Eis um dos trechos enigmáticos na voz de Rodriguez: "Porque daí ele me fala todos os "versículos" que ele quer saber, a redação dos "versículos" todos, e deixo tudo em "stand by" com o "papa'".
O escritório de Passarelli, onde o procurador tem salas e secretárias, é tido pela PF como uma das "bases de atuação da organização criminosa" que negociaria sentenças na Justiça Federal.
Como subprocurador-geral da República, Antônio Augusto está no topo da carreira no Ministério Público Federal em Brasília. No relatório final da Operação Anaconda, ele seria o "braço da organização criminosa com atuação junto aos tribunais superiores".

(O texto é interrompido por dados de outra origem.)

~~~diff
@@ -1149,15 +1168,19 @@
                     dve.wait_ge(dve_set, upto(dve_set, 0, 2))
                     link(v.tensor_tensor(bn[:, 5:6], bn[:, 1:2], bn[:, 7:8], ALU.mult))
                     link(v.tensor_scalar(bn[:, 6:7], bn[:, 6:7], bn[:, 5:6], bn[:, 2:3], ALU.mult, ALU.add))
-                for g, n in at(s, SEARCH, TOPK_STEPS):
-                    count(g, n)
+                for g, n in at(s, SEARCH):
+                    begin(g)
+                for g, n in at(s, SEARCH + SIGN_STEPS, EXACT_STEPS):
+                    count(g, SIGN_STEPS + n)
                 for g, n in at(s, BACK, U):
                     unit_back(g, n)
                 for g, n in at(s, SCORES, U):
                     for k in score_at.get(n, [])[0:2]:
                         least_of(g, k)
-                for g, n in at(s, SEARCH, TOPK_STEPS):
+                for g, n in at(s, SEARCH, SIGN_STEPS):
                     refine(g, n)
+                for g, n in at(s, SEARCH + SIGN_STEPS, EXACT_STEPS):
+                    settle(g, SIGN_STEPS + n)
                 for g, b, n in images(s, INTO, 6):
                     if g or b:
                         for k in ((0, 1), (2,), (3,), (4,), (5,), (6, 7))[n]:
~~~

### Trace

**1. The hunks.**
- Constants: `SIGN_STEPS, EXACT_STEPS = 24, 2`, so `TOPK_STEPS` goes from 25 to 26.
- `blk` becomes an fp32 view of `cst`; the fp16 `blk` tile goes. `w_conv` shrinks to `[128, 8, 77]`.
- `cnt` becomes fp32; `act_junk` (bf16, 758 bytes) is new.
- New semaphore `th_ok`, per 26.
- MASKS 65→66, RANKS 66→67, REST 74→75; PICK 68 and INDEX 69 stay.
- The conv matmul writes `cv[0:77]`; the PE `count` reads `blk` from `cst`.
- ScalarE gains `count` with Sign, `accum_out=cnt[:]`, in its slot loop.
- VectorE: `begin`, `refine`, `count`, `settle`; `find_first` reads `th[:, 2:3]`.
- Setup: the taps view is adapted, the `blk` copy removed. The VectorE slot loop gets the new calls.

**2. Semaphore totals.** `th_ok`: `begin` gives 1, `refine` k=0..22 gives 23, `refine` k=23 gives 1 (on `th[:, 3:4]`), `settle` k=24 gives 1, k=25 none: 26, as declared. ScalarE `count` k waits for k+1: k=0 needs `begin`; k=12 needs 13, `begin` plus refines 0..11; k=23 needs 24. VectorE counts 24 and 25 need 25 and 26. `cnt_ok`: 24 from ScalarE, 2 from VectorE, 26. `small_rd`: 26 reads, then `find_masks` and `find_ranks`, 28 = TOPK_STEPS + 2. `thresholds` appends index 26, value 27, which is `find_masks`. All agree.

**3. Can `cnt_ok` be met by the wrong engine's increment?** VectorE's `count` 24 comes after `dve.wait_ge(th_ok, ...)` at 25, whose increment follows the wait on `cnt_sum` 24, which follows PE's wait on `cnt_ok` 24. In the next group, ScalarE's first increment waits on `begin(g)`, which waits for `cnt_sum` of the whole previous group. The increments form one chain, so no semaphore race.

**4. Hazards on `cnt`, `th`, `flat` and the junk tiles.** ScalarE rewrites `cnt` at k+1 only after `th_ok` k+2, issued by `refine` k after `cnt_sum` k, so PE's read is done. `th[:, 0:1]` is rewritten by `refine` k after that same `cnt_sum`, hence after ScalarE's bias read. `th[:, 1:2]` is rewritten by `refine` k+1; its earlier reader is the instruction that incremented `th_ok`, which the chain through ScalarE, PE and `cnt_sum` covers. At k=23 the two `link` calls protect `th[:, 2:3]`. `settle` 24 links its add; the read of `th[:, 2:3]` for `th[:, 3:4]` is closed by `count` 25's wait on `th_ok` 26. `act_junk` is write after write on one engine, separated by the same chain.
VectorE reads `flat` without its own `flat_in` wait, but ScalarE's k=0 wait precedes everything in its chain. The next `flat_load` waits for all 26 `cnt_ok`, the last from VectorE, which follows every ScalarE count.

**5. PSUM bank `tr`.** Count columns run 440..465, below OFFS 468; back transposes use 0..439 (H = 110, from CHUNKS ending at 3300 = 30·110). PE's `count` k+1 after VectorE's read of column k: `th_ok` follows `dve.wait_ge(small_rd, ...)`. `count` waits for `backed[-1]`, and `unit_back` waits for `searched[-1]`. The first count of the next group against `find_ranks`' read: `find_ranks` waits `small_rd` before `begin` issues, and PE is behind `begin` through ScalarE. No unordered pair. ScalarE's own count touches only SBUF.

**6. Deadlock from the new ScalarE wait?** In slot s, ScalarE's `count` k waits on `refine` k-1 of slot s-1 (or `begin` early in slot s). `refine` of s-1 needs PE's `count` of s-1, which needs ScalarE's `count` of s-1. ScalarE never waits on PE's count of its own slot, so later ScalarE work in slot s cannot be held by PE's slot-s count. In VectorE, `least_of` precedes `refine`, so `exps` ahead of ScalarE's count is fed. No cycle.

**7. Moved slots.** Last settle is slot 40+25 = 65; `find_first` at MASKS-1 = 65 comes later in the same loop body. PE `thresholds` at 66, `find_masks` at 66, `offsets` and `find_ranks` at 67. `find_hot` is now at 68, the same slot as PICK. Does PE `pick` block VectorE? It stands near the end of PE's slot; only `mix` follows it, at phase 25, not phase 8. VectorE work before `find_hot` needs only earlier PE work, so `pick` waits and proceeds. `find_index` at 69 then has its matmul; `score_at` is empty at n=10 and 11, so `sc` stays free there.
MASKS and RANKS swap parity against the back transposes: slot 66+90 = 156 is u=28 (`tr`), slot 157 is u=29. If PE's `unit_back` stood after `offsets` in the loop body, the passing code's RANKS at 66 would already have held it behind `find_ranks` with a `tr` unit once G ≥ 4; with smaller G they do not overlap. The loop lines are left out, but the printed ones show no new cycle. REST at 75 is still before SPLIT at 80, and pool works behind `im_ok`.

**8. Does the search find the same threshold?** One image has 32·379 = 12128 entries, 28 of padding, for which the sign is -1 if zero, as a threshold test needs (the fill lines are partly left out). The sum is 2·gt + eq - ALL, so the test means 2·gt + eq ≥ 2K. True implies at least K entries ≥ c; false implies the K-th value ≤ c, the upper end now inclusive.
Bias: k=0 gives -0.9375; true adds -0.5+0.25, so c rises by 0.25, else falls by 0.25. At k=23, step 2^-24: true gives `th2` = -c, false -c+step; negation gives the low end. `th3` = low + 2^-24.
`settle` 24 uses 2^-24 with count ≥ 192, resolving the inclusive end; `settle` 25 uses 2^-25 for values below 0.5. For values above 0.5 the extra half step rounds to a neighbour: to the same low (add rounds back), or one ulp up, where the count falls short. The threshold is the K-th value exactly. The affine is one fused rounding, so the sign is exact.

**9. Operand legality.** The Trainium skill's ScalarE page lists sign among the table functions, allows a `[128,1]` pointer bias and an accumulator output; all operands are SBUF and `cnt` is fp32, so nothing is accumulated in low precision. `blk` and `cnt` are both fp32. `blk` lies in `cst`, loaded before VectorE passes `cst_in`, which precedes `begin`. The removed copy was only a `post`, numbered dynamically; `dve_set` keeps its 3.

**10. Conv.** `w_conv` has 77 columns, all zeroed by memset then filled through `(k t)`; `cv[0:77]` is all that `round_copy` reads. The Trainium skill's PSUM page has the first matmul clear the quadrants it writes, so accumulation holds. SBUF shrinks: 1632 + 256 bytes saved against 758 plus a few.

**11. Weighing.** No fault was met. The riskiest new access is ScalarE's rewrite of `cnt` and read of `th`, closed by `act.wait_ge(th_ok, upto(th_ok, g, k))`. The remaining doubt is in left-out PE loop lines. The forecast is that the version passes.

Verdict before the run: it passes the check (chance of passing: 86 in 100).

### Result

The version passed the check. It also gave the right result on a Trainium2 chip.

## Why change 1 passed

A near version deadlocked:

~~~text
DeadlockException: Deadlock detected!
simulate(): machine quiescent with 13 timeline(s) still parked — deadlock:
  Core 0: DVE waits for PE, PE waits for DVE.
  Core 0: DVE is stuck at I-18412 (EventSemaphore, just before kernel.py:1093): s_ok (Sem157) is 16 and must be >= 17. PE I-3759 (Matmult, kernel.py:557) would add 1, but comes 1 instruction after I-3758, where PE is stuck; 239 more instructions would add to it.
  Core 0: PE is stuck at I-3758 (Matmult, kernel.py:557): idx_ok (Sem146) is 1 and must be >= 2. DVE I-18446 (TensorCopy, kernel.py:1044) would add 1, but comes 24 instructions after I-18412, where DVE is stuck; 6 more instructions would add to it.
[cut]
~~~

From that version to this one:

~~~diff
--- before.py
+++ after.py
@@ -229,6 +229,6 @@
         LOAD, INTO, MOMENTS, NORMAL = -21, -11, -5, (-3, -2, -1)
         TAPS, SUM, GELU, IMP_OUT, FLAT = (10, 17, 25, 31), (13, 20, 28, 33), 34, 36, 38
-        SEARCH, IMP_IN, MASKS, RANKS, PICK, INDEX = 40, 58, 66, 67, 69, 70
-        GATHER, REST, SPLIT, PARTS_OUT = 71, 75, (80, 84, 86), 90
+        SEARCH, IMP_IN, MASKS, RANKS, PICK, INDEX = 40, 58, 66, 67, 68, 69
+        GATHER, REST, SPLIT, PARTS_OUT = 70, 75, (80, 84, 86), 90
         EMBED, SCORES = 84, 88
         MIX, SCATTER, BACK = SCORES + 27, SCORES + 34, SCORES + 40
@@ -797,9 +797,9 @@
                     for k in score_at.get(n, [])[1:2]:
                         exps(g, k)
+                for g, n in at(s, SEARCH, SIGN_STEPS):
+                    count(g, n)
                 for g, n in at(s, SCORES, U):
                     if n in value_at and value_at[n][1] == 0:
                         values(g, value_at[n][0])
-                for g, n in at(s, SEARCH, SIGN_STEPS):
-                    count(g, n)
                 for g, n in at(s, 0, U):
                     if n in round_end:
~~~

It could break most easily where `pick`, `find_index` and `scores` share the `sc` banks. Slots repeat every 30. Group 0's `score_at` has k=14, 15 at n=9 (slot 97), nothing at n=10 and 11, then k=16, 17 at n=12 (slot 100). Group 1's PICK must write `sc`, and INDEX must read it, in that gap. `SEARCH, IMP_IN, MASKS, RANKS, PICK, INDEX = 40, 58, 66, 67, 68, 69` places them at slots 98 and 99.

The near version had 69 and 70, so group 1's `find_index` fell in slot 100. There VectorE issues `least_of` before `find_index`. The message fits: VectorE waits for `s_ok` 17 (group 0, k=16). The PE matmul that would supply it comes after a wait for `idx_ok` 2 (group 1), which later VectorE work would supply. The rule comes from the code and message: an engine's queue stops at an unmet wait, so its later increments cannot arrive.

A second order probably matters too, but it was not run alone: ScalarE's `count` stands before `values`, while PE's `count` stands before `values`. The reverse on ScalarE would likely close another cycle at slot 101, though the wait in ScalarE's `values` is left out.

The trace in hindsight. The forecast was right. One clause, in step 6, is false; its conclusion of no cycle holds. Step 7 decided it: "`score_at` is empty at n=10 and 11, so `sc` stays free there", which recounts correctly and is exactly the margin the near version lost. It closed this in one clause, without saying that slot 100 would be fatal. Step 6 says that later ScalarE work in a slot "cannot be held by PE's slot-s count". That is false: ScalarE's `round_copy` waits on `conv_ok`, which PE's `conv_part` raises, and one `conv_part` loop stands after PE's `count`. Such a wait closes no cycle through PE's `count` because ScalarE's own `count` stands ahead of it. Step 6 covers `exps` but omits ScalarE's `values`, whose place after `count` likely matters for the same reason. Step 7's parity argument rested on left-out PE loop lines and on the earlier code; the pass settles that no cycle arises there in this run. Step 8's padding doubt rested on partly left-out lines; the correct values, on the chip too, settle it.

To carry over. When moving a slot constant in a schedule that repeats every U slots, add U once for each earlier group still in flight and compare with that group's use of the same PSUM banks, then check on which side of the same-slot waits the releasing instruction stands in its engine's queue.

A PF cruzou informações do banco de dados do escritório de Passarelli com processos nos quais Antônio Augusto atuou, como subprocurador, no Superior Tribunal de Justiça. É o caso de uma ação cujo réu, Soliman Taman, era representado por Rodriguez.
Pela lei, Antônio Augusto pode exercer a advocacia privada, porque entrou na carreira antes da Constituição de 1988. Ele é procurador da República desde 1982. A Anaconda identificou processos em que ele, "ostensiva ou dissimuladamente, atuou contra os interesses da União ou da Fazenda Nacional", o que é vedado.
Mesmo residindo em Brasília, Antônio Augusto advoga em São Paulo. Documentos e outras gravações da polícia revelam que ele é sócio do escritório de Passarelli, onde ocupa três das oito salas, o que foi confirmado, em interrogatório na Justiça Federal, pelo próprio Rodriguez.
Ainda segundo a PF, Antônio Augusto "é integrante da citada "banca de advogados", participando dos lucros do escritório".
O relatório da PF cita que ele está "cadastrado no banco de dados do escritório como um dos advogados contratados" e que era "advogado nas horas vagas ou subprocurador-geral da República quando os interesses da organização criminosa recomendavam".
A Operação Anaconda registra que Rodriguez teria vendido uma Mercedes ML blindada, ano 98, a Antônio Augusto, por R$ 150 mil. O veículo estaria em nome de Lisandra, a secretária do policial.
Em minuta de um instrumento particular de confissão de dívida, achada pela PF no escritório de advocacia, documento não assinado, o subprocurador reconhece dever US$ 66,5 mil ao policial. Antônio Augusto disse anteriormente que tinha dívida com Rodriguez por compra de veículos.